**LISTED RECORDS**
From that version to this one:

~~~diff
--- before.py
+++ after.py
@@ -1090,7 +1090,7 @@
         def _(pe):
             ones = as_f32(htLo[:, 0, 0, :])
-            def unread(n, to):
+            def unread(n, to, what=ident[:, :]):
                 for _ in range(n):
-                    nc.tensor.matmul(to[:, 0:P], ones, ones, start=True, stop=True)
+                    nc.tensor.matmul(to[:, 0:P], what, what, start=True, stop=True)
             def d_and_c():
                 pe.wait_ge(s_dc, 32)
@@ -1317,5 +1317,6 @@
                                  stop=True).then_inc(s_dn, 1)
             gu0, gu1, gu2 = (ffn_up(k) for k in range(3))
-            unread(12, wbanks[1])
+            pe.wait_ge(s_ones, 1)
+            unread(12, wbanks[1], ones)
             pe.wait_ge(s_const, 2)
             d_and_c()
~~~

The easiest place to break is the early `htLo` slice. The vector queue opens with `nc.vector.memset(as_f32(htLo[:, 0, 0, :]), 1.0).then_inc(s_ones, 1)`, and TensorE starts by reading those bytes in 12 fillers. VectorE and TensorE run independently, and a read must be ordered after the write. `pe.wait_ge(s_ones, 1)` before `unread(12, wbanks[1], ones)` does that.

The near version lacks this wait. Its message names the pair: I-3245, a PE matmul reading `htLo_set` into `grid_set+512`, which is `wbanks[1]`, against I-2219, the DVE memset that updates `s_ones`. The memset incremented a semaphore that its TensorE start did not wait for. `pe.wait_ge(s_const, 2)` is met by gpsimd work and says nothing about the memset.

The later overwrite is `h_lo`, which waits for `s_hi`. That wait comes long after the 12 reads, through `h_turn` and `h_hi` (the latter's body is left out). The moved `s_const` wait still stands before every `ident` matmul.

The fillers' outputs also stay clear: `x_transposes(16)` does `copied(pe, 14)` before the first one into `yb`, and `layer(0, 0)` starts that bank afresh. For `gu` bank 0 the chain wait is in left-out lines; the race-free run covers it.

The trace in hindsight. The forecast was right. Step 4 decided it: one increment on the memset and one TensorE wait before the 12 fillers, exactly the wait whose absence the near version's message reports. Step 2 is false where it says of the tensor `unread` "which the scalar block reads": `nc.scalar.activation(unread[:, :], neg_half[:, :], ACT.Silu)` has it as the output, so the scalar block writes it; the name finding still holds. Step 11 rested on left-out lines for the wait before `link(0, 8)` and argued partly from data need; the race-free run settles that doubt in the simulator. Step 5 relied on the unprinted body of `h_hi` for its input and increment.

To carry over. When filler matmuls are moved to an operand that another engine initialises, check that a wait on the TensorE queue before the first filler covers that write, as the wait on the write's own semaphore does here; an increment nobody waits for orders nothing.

...

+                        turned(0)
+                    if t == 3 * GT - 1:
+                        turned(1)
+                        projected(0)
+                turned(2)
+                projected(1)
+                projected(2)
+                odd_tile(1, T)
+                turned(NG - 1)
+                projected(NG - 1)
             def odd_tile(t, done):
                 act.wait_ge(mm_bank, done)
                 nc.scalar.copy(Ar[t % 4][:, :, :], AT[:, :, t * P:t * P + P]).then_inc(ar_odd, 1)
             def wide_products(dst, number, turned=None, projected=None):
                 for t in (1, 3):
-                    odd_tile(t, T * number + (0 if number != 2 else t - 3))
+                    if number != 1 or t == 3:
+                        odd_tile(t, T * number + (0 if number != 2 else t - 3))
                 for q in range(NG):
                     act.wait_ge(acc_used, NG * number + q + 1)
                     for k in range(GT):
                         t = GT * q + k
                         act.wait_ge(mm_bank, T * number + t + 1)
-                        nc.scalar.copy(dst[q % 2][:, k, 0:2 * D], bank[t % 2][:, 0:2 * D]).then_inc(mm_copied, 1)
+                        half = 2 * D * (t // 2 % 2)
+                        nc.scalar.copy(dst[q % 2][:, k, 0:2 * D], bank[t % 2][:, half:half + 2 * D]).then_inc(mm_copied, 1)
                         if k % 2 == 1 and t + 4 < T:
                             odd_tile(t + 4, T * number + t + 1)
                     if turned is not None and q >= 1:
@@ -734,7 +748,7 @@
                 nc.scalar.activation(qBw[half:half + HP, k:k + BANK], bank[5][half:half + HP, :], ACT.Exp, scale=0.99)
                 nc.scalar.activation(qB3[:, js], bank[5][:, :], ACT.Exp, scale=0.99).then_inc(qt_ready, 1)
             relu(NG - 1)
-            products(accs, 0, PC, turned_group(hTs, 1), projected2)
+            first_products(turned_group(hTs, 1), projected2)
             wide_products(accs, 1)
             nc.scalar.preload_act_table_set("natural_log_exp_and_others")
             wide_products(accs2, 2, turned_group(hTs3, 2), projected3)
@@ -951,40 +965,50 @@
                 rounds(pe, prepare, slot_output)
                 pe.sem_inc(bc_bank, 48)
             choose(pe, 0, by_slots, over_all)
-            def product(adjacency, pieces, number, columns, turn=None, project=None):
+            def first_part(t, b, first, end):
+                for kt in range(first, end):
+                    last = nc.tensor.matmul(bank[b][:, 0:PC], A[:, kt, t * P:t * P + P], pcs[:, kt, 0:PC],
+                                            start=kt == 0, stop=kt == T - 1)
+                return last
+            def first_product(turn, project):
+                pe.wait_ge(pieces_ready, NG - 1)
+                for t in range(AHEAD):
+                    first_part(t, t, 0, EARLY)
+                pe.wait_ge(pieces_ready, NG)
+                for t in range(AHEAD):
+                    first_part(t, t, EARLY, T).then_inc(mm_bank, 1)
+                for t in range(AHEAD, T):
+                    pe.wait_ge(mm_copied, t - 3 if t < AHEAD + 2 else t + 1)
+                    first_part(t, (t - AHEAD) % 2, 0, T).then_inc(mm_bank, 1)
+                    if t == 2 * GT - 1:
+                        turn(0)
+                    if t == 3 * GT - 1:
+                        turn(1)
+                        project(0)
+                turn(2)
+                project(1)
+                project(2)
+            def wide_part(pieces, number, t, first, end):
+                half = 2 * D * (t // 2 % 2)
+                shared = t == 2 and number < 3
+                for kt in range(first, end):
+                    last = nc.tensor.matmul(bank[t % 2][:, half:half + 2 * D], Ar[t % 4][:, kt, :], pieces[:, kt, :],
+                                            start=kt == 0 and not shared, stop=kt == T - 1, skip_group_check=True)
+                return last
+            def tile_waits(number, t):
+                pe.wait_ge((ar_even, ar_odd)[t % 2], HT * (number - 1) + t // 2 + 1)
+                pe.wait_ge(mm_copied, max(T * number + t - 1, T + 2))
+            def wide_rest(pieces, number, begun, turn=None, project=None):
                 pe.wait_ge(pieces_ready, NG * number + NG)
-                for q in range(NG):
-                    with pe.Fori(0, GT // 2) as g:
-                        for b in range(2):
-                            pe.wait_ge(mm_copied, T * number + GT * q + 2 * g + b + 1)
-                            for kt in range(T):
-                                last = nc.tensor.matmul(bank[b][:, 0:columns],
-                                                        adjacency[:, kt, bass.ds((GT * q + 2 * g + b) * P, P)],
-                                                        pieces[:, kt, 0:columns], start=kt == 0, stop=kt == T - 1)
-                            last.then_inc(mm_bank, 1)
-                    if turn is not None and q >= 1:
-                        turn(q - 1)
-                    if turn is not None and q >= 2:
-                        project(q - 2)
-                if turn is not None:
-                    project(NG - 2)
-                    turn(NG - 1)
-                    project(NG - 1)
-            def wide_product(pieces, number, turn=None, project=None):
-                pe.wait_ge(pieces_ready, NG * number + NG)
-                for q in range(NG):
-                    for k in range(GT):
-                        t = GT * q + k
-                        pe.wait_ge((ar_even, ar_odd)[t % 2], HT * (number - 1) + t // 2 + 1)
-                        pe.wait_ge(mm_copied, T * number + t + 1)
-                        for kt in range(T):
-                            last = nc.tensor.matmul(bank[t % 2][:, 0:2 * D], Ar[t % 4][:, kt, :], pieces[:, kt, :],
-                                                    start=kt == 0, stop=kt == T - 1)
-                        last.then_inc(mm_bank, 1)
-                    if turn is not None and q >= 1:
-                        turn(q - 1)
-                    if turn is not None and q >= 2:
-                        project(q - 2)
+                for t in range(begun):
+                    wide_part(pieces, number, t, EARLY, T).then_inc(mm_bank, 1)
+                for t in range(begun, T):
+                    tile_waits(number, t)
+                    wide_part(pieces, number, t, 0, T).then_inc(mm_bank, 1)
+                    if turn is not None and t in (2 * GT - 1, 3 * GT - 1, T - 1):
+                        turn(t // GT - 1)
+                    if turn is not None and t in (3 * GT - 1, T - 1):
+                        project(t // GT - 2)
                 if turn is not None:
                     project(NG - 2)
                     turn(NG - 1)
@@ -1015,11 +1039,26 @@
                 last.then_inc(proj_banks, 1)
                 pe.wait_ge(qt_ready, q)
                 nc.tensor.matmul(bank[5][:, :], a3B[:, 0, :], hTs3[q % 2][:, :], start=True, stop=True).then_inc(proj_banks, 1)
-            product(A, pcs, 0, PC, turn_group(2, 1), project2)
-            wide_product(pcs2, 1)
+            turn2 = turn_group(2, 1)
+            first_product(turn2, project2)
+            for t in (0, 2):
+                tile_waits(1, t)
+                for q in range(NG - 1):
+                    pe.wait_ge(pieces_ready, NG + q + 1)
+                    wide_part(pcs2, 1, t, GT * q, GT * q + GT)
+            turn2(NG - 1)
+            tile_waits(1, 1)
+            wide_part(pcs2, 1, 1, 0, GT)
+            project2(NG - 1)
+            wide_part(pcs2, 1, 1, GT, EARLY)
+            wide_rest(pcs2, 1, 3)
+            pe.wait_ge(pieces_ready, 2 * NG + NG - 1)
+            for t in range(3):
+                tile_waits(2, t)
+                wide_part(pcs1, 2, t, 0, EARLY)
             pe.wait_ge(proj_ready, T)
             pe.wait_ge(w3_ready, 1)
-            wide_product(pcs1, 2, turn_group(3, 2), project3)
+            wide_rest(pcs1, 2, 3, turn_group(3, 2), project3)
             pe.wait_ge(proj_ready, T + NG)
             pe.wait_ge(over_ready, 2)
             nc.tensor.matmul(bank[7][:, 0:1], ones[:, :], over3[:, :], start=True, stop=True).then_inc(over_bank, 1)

...

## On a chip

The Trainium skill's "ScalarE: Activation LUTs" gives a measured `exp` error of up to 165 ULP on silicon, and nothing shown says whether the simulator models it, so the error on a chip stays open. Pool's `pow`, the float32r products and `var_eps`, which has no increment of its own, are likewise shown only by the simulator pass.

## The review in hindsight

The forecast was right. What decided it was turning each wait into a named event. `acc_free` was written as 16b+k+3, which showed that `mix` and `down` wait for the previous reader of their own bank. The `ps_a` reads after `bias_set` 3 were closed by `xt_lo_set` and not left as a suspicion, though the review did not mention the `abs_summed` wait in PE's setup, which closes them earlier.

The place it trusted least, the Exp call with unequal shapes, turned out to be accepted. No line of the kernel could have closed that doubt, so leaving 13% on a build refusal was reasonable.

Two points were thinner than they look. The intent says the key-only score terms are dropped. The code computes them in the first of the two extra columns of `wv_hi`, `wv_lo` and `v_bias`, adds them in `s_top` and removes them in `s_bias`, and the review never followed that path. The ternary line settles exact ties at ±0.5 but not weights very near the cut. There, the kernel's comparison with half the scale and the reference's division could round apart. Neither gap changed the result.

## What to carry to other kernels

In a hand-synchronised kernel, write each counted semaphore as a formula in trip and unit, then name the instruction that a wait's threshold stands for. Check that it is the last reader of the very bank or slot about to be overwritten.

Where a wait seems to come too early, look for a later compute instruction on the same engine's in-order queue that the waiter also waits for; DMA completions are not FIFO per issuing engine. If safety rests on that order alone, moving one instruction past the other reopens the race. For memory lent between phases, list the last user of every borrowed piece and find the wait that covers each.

**WHAT YOU SHOULD DO**
Return, from the entries, each line that holds "after".

**FINISHED TASK**
+++ after.py
The easiest place to break is the early `htLo` slice. The vector queue opens with `nc.vector.memset(as_f32(htLo[:, 0, 0, :]), 1.0).then_inc(s_ones, 1)`, and TensorE starts by reading those bytes in 12 fillers. VectorE and TensorE run independently, and a read must be ordered after the write. `pe.wait_ge(s_ones, 1)` before `unread(12, wbanks[1], ones)` does that.
The later overwrite is `h_lo`, which waits for `s_hi`. That wait comes long after the 12 reads, through `h_turn` and `h_hi` (the latter's body is left out). The moved `s_const` wait still stands before every `ident` matmul.
The forecast was right. What decided it was turning each wait into a named event. `acc_free` was written as 16b+k+3, which showed that `mix` and `down` wait for the previous reader of their own bank. The `ps_a` reads after `bias_set` 3 were closed by `xt_lo_set` and not left as a suspicion, though the review did not mention the `abs_summed` wait in PE's setup, which closes them earlier.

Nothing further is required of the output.